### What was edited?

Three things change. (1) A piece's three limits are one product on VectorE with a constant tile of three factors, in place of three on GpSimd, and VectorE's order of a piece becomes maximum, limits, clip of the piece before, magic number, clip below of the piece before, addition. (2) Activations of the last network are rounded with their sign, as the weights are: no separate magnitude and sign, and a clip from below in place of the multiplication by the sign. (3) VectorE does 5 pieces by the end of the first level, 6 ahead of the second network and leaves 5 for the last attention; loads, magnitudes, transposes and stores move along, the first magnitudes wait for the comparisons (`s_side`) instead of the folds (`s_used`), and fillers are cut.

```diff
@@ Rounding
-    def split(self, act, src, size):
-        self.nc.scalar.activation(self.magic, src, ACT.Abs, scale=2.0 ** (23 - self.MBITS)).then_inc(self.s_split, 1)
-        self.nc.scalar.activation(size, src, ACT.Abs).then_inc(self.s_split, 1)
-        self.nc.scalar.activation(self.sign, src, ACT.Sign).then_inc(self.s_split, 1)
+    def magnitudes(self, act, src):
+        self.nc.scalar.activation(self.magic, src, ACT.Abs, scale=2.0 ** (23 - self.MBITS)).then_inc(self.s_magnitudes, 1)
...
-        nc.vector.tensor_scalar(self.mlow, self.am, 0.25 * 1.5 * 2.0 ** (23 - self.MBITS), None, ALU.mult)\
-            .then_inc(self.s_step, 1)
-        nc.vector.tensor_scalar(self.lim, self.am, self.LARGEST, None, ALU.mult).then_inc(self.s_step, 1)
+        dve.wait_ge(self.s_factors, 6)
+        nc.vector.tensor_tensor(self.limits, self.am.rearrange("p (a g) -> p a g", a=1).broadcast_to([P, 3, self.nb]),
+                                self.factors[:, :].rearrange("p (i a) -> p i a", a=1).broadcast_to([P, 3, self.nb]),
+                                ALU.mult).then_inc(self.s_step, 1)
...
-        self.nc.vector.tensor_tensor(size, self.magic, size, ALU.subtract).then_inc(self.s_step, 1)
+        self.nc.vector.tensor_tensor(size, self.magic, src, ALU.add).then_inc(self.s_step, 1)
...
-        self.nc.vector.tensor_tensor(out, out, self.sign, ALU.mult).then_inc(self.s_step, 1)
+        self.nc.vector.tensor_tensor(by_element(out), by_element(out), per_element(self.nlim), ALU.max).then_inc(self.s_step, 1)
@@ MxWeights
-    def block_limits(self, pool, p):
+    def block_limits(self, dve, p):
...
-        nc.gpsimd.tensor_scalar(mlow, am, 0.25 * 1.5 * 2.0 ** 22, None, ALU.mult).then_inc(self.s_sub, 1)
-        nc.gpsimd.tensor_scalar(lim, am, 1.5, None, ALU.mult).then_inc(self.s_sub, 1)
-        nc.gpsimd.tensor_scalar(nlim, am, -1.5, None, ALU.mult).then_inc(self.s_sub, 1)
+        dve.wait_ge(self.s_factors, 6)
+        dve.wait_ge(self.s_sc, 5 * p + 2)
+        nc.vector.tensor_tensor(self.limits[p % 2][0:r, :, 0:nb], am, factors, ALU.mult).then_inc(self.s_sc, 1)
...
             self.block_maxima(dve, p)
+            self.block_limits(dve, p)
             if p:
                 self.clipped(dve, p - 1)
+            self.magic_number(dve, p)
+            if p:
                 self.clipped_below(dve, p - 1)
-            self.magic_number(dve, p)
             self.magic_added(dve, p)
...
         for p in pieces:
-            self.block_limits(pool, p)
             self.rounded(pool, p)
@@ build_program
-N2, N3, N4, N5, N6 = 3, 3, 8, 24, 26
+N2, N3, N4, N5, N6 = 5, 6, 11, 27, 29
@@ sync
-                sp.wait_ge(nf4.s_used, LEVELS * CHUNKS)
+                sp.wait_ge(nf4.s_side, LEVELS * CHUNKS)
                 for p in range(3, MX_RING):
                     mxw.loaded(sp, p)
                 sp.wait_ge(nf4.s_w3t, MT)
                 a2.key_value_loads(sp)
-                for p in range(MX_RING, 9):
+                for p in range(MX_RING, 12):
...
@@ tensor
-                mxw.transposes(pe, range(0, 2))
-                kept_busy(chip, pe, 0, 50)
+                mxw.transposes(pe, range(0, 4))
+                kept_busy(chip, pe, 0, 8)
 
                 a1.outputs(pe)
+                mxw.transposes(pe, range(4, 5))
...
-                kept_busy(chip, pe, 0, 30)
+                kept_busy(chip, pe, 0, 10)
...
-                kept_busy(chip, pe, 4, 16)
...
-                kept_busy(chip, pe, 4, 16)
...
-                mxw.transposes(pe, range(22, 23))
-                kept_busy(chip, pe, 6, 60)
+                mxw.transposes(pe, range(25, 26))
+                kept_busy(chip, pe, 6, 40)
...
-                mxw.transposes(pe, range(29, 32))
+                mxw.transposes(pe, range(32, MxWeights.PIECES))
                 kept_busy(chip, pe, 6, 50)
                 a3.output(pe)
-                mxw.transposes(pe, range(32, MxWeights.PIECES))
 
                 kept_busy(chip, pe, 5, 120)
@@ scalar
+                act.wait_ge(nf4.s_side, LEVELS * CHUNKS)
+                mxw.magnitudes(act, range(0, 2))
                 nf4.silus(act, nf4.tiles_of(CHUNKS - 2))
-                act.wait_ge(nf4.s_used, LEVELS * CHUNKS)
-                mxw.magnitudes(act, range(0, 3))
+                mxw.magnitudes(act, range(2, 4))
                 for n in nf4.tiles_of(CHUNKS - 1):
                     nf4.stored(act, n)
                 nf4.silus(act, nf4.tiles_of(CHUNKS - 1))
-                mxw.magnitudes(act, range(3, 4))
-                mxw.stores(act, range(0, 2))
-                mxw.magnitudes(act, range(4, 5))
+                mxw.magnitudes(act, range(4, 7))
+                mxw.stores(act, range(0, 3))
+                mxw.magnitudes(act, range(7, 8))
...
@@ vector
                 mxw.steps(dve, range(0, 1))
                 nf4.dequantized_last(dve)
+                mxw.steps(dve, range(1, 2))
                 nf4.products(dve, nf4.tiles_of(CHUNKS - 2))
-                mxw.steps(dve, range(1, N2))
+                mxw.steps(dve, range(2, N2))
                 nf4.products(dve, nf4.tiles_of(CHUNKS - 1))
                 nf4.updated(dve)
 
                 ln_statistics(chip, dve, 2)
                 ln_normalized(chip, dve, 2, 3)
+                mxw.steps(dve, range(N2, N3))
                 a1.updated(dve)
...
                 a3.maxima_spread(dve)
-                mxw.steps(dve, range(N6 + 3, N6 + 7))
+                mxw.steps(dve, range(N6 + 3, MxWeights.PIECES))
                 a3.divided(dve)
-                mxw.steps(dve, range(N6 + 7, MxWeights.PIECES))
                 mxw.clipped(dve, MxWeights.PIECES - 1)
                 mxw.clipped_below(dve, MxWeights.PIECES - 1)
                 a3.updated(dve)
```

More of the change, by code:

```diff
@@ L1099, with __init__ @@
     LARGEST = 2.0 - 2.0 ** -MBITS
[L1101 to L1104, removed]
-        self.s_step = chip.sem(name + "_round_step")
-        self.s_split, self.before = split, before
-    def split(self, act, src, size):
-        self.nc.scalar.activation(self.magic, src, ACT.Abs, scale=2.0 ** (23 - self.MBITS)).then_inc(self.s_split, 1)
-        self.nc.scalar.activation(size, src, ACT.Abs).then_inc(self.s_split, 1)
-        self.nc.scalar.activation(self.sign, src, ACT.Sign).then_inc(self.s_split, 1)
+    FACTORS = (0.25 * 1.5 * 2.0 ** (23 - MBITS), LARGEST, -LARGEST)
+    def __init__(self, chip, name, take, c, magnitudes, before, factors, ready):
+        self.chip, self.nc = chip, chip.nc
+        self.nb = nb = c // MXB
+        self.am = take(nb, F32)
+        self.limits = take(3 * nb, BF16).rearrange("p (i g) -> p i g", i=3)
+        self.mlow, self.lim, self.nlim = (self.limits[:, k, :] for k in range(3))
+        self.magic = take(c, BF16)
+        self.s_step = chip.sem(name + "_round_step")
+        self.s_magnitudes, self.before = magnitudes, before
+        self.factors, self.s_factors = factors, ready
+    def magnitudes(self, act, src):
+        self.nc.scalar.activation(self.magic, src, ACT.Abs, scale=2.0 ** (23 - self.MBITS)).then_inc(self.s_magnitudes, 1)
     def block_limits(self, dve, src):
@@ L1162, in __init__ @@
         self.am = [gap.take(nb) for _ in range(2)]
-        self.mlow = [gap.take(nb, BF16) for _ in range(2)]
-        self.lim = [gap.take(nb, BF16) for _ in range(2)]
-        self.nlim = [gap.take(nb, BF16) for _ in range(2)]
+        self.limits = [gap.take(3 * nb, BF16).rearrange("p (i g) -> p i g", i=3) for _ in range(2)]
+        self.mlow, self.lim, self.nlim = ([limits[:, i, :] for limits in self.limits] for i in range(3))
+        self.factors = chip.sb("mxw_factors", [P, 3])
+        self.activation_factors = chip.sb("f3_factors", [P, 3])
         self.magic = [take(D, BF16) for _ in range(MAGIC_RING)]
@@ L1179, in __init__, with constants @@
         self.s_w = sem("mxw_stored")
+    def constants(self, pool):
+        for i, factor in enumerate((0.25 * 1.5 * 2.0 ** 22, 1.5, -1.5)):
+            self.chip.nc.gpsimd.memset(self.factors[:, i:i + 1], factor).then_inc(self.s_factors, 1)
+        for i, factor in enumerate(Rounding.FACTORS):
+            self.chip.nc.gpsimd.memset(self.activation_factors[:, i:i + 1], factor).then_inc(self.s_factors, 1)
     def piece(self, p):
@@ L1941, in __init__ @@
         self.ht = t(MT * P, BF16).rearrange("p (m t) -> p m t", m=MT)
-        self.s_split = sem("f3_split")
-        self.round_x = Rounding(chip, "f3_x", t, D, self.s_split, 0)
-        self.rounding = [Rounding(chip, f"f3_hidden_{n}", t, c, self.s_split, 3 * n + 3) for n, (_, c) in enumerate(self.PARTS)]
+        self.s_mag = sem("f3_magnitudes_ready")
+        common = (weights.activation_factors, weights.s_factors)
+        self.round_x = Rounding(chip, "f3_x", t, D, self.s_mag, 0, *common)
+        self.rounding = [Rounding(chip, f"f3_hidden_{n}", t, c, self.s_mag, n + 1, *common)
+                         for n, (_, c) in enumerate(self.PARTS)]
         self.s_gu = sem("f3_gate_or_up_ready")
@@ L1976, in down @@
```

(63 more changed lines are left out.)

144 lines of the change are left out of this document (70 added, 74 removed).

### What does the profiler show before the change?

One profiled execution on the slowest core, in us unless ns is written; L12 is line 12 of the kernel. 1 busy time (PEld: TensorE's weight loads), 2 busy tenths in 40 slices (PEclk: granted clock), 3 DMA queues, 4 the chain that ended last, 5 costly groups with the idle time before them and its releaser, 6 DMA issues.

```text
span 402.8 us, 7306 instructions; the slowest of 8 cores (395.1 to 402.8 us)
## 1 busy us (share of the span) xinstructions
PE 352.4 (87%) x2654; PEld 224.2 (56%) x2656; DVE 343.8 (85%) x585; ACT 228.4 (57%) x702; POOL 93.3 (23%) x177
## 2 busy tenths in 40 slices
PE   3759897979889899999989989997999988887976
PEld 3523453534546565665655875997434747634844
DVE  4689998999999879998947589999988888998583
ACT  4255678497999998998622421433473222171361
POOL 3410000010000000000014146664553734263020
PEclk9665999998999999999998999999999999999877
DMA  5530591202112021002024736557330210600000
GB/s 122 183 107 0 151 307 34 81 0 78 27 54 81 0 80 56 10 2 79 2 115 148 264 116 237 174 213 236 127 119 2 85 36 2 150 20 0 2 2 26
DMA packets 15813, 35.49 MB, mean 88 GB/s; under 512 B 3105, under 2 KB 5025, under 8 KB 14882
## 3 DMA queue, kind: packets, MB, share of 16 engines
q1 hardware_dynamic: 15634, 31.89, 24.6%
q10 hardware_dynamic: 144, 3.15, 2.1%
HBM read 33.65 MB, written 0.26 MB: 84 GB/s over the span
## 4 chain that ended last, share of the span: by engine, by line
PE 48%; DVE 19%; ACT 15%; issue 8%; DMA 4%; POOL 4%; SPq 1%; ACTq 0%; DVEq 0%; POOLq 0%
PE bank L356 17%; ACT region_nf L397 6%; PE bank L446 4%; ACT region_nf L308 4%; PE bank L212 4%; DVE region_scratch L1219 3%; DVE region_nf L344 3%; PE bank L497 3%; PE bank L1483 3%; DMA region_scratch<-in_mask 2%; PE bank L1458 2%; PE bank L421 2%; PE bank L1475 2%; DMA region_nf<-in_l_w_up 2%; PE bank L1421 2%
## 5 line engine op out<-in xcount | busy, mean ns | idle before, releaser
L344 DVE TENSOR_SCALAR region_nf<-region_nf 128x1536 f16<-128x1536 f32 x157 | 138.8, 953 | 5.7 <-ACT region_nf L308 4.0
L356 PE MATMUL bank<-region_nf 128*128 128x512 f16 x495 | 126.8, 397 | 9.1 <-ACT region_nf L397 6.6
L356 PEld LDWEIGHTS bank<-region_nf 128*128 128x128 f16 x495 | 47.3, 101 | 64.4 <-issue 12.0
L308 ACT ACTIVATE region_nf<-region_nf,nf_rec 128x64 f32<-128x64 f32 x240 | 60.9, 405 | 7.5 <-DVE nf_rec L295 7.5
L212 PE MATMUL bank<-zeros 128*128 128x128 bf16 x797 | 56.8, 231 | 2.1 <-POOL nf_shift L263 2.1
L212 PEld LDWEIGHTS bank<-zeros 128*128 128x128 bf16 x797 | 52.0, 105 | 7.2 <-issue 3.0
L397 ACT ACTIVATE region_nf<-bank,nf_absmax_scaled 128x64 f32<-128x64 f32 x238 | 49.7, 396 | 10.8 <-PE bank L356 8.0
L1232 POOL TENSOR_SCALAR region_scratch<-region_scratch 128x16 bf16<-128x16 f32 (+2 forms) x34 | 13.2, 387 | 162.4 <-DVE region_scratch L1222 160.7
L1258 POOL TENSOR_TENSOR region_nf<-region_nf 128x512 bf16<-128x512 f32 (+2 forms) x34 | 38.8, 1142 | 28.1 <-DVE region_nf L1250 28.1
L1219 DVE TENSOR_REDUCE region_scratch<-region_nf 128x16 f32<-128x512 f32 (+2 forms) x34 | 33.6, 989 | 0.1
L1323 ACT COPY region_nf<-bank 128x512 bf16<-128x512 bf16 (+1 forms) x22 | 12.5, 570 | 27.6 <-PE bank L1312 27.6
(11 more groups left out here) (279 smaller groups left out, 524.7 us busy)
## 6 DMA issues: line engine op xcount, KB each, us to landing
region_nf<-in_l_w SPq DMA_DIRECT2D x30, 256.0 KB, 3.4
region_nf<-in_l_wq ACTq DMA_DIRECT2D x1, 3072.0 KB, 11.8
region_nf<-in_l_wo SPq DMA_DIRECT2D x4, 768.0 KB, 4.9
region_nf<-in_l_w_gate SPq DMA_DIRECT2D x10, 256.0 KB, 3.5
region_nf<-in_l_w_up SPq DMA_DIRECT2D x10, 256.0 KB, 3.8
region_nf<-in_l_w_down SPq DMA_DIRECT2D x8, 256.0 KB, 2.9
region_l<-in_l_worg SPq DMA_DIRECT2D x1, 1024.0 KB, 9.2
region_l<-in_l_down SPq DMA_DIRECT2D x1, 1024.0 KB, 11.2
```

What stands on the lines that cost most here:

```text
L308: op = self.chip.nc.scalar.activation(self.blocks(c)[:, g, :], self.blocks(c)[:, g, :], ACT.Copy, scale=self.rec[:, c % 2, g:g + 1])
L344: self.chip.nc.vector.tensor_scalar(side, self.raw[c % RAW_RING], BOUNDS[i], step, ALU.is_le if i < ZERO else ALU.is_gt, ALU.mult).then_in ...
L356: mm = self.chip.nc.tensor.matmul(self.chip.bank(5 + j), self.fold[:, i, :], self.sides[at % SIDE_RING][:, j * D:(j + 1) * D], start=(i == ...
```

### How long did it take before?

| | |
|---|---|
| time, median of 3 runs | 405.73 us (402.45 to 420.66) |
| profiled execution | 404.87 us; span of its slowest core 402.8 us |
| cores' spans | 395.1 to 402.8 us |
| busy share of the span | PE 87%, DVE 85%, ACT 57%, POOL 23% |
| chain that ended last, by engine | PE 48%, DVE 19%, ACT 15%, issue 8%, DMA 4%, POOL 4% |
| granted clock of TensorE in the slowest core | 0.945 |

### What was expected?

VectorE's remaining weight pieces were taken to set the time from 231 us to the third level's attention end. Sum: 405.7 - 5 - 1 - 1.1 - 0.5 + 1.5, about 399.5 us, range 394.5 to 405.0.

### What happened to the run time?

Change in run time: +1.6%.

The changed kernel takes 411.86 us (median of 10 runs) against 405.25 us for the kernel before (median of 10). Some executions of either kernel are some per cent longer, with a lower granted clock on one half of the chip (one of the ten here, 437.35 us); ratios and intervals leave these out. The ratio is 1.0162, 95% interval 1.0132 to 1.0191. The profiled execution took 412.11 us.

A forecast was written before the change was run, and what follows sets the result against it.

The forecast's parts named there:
****
- _DIRECTIONS_: Your answer should consist of each line above in which "common" appears.

- _RESPONSE AREA_:
+        common = (weights.activation_factors, weights.s_factors)
+        self.round_x = Rounding(chip, "f3_x", t, D, self.s_mag, 0, *common)
+        self.rounding = [Rounding(chip, f"f3_hidden_{n}", t, c, self.s_mag, n + 1, *common)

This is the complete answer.